### WORK INSTRUCTION
The first line of the data below and every line after it, through the one with "L0_ffn_wq_down: int32 [512, 1408]", must be transcribed without change.

Top of EXTRACTED RECORDS

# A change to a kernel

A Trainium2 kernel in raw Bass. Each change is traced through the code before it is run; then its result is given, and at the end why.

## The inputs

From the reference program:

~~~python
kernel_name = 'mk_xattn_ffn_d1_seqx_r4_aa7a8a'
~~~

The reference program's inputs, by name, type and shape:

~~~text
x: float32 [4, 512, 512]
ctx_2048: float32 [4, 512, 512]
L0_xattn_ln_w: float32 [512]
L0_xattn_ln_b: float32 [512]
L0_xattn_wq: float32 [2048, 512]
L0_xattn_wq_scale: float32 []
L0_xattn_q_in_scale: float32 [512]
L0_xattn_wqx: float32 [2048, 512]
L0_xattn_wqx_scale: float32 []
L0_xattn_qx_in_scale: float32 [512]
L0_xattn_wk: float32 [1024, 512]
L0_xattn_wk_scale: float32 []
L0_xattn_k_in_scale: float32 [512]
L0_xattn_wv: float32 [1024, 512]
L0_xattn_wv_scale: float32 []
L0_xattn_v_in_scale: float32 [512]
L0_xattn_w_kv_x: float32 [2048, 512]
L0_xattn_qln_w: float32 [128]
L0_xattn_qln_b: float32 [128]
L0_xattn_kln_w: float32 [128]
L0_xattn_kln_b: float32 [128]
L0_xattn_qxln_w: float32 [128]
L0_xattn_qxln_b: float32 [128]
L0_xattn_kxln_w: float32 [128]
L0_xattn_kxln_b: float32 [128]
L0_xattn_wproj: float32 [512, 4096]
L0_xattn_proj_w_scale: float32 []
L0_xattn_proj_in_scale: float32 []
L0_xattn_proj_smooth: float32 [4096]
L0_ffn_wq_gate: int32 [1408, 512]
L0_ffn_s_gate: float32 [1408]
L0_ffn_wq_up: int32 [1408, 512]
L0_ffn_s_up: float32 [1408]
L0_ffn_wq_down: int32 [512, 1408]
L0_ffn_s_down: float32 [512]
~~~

Bottom of EXTRACTED RECORDS

### SOLUTION TO THE PROBLEM
# A change to a kernel

A Trainium2 kernel in raw Bass. Each change is traced through the code before it is run; then its result is given, and at the end why.

## The inputs

From the reference program:

~~~python
kernel_name = 'mk_xattn_ffn_d1_seqx_r4_aa7a8a'
~~~

The reference program's inputs, by name, type and shape:

~~~text
x: float32 [4, 512, 512]
ctx_2048: float32 [4, 512, 512]
L0_xattn_ln_w: float32 [512]
L0_xattn_ln_b: float32 [512]
L0_xattn_wq: float32 [2048, 512]
L0_xattn_wq_scale: float32 []
L0_xattn_q_in_scale: float32 [512]
L0_xattn_wqx: float32 [2048, 512]
L0_xattn_wqx_scale: float32 []
L0_xattn_qx_in_scale: float32 [512]
L0_xattn_wk: float32 [1024, 512]
L0_xattn_wk_scale: float32 []
L0_xattn_k_in_scale: float32 [512]
L0_xattn_wv: float32 [1024, 512]
L0_xattn_wv_scale: float32 []
L0_xattn_v_in_scale: float32 [512]
L0_xattn_w_kv_x: float32 [2048, 512]
L0_xattn_qln_w: float32 [128]
L0_xattn_qln_b: float32 [128]
L0_xattn_kln_w: float32 [128]
L0_xattn_kln_b: float32 [128]
L0_xattn_qxln_w: float32 [128]
L0_xattn_qxln_b: float32 [128]
L0_xattn_kxln_w: float32 [128]
L0_xattn_kxln_b: float32 [128]
L0_xattn_wproj: float32 [512, 4096]
L0_xattn_proj_w_scale: float32 []
L0_xattn_proj_in_scale: float32 []
L0_xattn_proj_smooth: float32 [4096]
L0_ffn_wq_gate: int32 [1408, 512]
L0_ffn_s_gate: float32 [1408]
L0_ffn_wq_up: int32 [1408, 512]
L0_ffn_s_up: float32 [1408]
L0_ffn_wq_down: int32 [512, 1408]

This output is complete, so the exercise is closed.